# Your assignment
Could you write out each of the records below exactly?

Recorded data:

##############################

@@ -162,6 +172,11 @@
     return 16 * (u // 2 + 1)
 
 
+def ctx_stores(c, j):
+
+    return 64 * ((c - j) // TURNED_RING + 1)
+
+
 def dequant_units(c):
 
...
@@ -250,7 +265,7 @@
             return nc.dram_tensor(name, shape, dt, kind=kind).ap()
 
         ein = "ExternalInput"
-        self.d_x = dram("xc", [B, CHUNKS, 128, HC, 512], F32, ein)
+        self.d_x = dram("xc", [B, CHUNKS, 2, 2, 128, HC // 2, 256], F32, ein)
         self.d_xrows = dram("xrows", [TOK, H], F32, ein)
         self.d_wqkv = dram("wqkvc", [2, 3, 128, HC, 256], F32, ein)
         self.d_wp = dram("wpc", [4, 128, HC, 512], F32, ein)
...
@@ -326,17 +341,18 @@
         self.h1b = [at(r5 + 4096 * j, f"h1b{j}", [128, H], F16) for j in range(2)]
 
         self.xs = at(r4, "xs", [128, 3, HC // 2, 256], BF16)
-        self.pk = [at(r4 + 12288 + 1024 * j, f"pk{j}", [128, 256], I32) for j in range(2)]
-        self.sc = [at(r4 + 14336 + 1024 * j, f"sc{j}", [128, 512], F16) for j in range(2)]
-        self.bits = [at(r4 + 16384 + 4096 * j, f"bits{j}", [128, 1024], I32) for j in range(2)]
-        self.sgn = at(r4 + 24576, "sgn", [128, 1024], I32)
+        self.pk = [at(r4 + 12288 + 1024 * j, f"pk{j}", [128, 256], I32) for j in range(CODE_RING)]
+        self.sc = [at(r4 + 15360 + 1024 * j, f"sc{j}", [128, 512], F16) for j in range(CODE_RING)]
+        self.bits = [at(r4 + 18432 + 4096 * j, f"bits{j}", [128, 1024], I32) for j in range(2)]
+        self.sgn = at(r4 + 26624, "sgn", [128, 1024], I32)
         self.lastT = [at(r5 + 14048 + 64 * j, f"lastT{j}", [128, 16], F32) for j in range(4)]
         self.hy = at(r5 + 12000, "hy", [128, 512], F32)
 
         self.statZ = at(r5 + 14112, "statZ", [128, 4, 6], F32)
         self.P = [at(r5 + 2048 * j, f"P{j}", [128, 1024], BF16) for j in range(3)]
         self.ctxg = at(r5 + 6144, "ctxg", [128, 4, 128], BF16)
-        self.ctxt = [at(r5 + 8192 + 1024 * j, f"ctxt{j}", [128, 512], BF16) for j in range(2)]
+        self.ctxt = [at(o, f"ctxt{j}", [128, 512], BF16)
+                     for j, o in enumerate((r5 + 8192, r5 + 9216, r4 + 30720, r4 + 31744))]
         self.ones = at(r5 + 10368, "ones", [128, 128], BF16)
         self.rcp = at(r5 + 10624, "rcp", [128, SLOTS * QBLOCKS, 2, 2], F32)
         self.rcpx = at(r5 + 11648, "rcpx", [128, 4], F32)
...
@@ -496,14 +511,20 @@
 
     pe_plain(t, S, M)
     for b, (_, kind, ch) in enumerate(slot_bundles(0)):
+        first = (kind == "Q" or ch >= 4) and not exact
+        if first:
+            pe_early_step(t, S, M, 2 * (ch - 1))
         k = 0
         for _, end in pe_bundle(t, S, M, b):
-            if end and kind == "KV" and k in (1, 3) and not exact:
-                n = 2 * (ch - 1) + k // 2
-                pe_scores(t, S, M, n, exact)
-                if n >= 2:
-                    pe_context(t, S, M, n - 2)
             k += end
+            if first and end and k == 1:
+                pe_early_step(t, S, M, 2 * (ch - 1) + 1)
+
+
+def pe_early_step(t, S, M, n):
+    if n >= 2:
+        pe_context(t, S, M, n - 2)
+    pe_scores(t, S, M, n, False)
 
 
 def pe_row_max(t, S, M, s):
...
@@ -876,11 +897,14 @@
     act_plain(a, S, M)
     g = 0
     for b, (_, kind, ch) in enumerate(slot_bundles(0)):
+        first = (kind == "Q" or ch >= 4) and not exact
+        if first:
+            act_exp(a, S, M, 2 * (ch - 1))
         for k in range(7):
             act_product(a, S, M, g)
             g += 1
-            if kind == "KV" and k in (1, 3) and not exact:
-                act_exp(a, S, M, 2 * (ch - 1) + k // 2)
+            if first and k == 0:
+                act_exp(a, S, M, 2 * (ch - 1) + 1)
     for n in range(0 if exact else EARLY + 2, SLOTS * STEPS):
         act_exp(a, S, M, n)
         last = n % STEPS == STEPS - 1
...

##############################

# Reply
@@ -162,6 +172,11 @@
     return 16 * (u // 2 + 1)
 
 
+def ctx_stores(c, j):
+
+    return 64 * ((c - j) // TURNED_RING + 1)
+
+
 def dequant_units(c):
 
...
@@ -250,7 +265,7 @@
             return nc.dram_tensor(name, shape, dt, kind=kind).ap()
 
         ein = "ExternalInput"
-        self.d_x = dram("xc", [B, CHUNKS, 128, HC, 512], F32, ein)
+        self.d_x = dram("xc", [B, CHUNKS, 2, 2, 128, HC // 2, 256], F32, ein)
         self.d_xrows = dram("xrows", [TOK, H], F32, ein)
         self.d_wqkv = dram("wqkvc", [2, 3, 128, HC, 256], F32, ein)
         self.d_wp = dram("wpc", [4, 128, HC, 512], F32, ein)
...
@@ -326,17 +341,18 @@
         self.h1b = [at(r5 + 4096 * j, f"h1b{j}", [128, H], F16) for j in range(2)]
 
         self.xs = at(r4, "xs", [128, 3, HC // 2, 256], BF16)
-        self.pk = [at(r4 + 12288 + 1024 * j, f"pk{j}", [128, 256], I32) for j in range(2)]
-        self.sc = [at(r4 + 14336 + 1024 * j, f"sc{j}", [128, 512], F16) for j in range(2)]
-        self.bits = [at(r4 + 16384 + 4096 * j, f"bits{j}", [128, 1024], I32) for j in range(2)]
-        self.sgn = at(r4 + 24576, "sgn", [128, 1024], I32)
+        self.pk = [at(r4 + 12288 + 1024 * j, f"pk{j}", [128, 256], I32) for j in range(CODE_RING)]
+        self.sc = [at(r4 + 15360 + 1024 * j, f"sc{j}", [128, 512], F16) for j in range(CODE_RING)]
+        self.bits = [at(r4 + 18432 + 4096 * j, f"bits{j}", [128, 1024], I32) for j in range(2)]
+        self.sgn = at(r4 + 26624, "sgn", [128, 1024], I32)
         self.lastT = [at(r5 + 14048 + 64 * j, f"lastT{j}", [128, 16], F32) for j in range(4)]
         self.hy = at(r5 + 12000, "hy", [128, 512], F32)
 
         self.statZ = at(r5 + 14112, "statZ", [128, 4, 6], F32)
         self.P = [at(r5 + 2048 * j, f"P{j}", [128, 1024], BF16) for j in range(3)]
         self.ctxg = at(r5 + 6144, "ctxg", [128, 4, 128], BF16)
-        self.ctxt = [at(r5 + 8192 + 1024 * j, f"ctxt{j}", [128, 512], BF16) for j in range(2)]
+        self.ctxt = [at(o, f"ctxt{j}", [128, 512], BF16)
+                     for j, o in enumerate((r5 + 8192, r5 + 9216, r4 + 30720, r4 + 31744))]
         self.ones = at(r5 + 10368, "ones", [128, 128], BF16)
         self.rcp = at(r5 + 10624, "rcp", [128, SLOTS * QBLOCKS, 2, 2], F32)
         self.rcpx = at(r5 + 11648, "rcpx", [128, 4], F32)
...
@@ -496,14 +511,20 @@
 
     pe_plain(t, S, M)
     for b, (_, kind, ch) in enumerate(slot_bundles(0)):
+        first = (kind == "Q" or ch >= 4) and not exact
+        if first:
+            pe_early_step(t, S, M, 2 * (ch - 1))
         k = 0
         for _, end in pe_bundle(t, S, M, b):
-            if end and kind == "KV" and k in (1, 3) and not exact:
-                n = 2 * (ch - 1) + k // 2
-                pe_scores(t, S, M, n, exact)
-                if n >= 2:
-                    pe_context(t, S, M, n - 2)
             k += end
+            if first and end and k == 1:
+                pe_early_step(t, S, M, 2 * (ch - 1) + 1)
+
+
+def pe_early_step(t, S, M, n):
+    if n >= 2:
+        pe_context(t, S, M, n - 2)
+    pe_scores(t, S, M, n, False)
 
 
 def pe_row_max(t, S, M, s):
...
@@ -876,11 +897,14 @@
     act_plain(a, S, M)
     g = 0
     for b, (_, kind, ch) in enumerate(slot_bundles(0)):
+        first = (kind == "Q" or ch >= 4) and not exact
+        if first:
+            act_exp(a, S, M, 2 * (ch - 1))
         for k in range(7):
             act_product(a, S, M, g)
             g += 1
-            if kind == "KV" and k in (1, 3) and not exact:
-                act_exp(a, S, M, 2 * (ch - 1) + k // 2)
+            if first and k == 0:
+                act_exp(a, S, M, 2 * (ch - 1) + 1)
     for n in range(0 if exact else EARLY + 2, SLOTS * STEPS):
         act_exp(a, S, M, n)
         last = n % STEPS == STEPS - 1
...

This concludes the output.